Phone: ( 773 ) 769-4451; $35
Runs through: open run
What was originally announced as Black Ensemble Theater’s “Season of Women” is now in its SECOND season because, as artistic director Jackie Taylor marveled, “you all won’t let us close these shows!”. If the opening-night response to its latest biodrama is any indication, another one can unpack its bags and settle in for a long stay.
As recounted in Ebony Joy’s elegant script ( clocking in at a sleek two hours with one intermission ) , Simone’s story was not your run-of-the-mill diva’s CV. For one, Eunice Kathleen Waymon was recognized early as a prodigy, studying piano at Julliard with the financial assistance of a ( white ) benefactor, but barred from admission to the Curtis Conservatory. For another, her mother, an ordained Methodist minister, disapproved of secular music—the impetus behind the daughter taking a stage name for her career as a jazz musician—while her FATHER encouraged her to find her own voice. And later, after she made clear that she would not tolerate a single episode of drunken abuse, her roistering husband-to-be vowed to change his ways—and DID.
But it’s not just these deviations from stereotype that distinguished Nina Simone from the sex kittens and hot mamas dominating popular entertainment in the 1950s. To be sure, during the course of the show, she sings hip-wigglers ( “My Chauffeur” ) , torchers ( “Tell Me More” ) , gospel hymns ( “Go Where I Send You” ) and rip-snorter blues ( “I Put A Spell On You” ) . But her legacy lies in the songs she wrote after becoming radicalized by Lorraine Hansberry ( along with Langston Hughes and James Baldwin, here portrayed as a pair of smug egoists ) —most notably the angry “Mississippi Goddam,” with its deceptively Broadway beat. ( “This is a show tune,” she confides to her audience, “but the show hasn’t been written yet.” )

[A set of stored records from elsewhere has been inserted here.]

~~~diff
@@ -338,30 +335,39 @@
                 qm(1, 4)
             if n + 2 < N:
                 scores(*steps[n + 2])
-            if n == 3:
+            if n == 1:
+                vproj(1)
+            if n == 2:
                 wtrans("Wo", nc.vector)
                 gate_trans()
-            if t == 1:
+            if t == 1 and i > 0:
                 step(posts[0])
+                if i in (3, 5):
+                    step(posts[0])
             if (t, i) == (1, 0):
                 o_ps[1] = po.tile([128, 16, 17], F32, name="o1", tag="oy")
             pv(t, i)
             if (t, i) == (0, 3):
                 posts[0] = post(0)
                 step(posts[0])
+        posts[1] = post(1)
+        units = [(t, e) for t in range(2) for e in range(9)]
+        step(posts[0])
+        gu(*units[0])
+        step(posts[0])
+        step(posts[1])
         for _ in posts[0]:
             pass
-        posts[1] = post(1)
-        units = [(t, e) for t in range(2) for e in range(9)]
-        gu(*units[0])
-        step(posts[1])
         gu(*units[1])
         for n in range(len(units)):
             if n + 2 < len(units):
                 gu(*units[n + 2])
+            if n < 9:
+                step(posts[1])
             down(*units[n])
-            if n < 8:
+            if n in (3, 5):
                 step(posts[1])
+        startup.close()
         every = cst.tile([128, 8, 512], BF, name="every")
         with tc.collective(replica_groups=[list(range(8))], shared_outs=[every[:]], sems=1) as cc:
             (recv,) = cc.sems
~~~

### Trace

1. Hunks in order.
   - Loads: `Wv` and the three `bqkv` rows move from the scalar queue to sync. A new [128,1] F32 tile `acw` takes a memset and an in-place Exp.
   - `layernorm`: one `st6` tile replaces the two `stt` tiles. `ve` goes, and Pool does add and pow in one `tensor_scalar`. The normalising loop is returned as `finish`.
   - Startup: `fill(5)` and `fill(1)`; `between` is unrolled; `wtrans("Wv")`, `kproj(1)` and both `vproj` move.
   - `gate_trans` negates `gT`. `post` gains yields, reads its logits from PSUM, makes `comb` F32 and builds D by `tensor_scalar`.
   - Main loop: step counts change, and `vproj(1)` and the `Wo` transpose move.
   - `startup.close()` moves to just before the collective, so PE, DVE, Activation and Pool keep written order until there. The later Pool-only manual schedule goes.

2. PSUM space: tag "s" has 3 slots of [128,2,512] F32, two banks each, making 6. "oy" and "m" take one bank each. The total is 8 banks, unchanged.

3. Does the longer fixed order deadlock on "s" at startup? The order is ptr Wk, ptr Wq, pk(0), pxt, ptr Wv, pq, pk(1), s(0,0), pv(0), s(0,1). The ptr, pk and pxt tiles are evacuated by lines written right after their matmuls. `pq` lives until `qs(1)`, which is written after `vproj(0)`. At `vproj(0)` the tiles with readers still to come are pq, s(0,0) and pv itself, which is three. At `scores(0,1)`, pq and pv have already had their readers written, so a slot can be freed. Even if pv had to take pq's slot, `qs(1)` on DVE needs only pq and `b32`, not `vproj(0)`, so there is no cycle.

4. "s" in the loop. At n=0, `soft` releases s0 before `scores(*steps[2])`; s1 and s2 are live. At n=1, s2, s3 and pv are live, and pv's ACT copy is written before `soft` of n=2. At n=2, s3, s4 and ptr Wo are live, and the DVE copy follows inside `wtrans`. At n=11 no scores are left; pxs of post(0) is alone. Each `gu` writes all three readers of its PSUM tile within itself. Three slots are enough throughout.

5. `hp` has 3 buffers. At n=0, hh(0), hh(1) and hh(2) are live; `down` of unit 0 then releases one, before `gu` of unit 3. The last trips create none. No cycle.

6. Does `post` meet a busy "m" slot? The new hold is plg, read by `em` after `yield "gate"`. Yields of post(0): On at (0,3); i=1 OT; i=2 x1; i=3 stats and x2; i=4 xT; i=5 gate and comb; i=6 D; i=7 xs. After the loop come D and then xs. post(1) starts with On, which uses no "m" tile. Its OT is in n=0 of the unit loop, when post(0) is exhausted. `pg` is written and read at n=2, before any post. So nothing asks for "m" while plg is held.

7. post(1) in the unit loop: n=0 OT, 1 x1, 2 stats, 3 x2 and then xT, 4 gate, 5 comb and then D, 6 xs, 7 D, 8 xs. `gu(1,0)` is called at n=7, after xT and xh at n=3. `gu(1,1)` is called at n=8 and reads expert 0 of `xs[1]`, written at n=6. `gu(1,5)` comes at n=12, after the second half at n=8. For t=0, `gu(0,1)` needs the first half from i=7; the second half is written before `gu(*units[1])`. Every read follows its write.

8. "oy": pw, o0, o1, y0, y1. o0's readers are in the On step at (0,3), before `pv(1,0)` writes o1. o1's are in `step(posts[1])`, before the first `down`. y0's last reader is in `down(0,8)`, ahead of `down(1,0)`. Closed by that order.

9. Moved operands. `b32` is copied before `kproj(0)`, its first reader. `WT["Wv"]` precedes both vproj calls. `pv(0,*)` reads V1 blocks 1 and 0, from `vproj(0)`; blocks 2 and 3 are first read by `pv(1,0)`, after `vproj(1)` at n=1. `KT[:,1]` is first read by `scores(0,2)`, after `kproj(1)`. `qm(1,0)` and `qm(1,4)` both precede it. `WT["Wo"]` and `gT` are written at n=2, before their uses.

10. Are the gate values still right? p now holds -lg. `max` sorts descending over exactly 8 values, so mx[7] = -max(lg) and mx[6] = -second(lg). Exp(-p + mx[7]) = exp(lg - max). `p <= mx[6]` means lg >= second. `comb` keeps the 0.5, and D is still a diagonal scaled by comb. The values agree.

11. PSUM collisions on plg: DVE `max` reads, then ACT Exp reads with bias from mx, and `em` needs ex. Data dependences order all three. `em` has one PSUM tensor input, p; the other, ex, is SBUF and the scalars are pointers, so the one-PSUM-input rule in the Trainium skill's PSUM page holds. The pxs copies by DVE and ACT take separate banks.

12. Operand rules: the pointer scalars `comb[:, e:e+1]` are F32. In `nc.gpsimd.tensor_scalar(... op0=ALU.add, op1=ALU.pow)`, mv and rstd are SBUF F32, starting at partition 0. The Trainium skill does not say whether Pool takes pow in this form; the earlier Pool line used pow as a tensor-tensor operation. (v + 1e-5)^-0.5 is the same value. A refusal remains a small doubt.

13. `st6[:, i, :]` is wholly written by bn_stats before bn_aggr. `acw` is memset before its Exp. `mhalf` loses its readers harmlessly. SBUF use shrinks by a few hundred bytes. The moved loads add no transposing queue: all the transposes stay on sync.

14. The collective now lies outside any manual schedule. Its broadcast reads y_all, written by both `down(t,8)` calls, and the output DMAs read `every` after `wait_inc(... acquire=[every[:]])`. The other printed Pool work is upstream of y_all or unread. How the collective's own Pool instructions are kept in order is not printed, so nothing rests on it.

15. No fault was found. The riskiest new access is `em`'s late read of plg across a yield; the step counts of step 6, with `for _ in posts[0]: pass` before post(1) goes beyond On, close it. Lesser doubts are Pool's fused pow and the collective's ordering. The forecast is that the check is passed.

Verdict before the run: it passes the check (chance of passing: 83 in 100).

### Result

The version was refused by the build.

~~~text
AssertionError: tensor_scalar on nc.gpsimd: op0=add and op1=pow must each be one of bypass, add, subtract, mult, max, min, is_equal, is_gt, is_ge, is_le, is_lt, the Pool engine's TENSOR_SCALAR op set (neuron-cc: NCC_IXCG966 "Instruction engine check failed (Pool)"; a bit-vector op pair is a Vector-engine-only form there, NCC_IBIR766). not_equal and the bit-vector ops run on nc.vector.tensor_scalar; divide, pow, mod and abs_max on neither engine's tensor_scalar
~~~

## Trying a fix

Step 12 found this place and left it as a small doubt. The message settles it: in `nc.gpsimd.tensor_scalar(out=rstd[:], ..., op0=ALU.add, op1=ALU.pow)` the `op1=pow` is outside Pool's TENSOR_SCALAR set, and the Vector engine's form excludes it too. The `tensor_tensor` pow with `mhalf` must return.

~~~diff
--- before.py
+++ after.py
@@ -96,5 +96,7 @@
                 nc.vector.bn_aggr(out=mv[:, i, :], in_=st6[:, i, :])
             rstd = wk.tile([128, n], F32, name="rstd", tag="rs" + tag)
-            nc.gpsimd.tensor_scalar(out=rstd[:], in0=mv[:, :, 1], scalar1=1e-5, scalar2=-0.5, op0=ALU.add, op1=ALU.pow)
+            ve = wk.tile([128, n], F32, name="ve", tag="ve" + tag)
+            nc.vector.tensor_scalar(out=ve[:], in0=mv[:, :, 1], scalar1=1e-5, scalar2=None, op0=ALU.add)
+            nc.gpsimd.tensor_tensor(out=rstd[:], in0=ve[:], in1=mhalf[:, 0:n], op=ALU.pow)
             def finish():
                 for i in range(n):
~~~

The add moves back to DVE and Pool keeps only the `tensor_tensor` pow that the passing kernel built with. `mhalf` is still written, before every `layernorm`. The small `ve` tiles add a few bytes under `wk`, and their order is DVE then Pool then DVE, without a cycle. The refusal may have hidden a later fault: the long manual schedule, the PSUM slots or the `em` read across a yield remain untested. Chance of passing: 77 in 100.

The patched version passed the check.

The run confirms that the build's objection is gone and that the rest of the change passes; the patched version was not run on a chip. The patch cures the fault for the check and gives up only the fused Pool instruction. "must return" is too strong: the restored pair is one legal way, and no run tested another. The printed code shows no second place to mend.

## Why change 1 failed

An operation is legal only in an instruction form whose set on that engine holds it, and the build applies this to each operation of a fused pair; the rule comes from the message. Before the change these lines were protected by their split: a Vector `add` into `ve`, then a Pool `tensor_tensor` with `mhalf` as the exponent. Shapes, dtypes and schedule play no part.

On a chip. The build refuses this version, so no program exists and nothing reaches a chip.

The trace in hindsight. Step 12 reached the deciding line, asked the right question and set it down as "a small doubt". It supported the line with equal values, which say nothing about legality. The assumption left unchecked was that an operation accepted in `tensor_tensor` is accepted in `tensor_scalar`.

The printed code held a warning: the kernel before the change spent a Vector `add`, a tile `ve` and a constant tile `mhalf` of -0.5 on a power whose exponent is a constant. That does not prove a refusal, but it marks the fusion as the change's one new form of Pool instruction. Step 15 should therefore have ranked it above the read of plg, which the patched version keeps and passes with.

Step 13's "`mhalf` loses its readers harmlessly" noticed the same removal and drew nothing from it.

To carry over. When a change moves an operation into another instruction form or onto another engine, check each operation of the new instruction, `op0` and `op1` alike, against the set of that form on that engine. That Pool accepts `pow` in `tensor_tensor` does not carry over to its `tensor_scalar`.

“If there was one thing the ‘60s taught me, it was self-respect!” Though Simone died in 2003, so wholly does Yahdina U’deen ( formerly performing as Phyliss Overstreet ) immerse herself in her persona, her rolling contralto enhanced by Jimmy Tillman’s orchestra ( especially by stunt-double pianist Derrick Bounds ) and an ensemble performing Ruben D. Echoles’s expressive dances, you’d think it was the High Priestess herself speaking.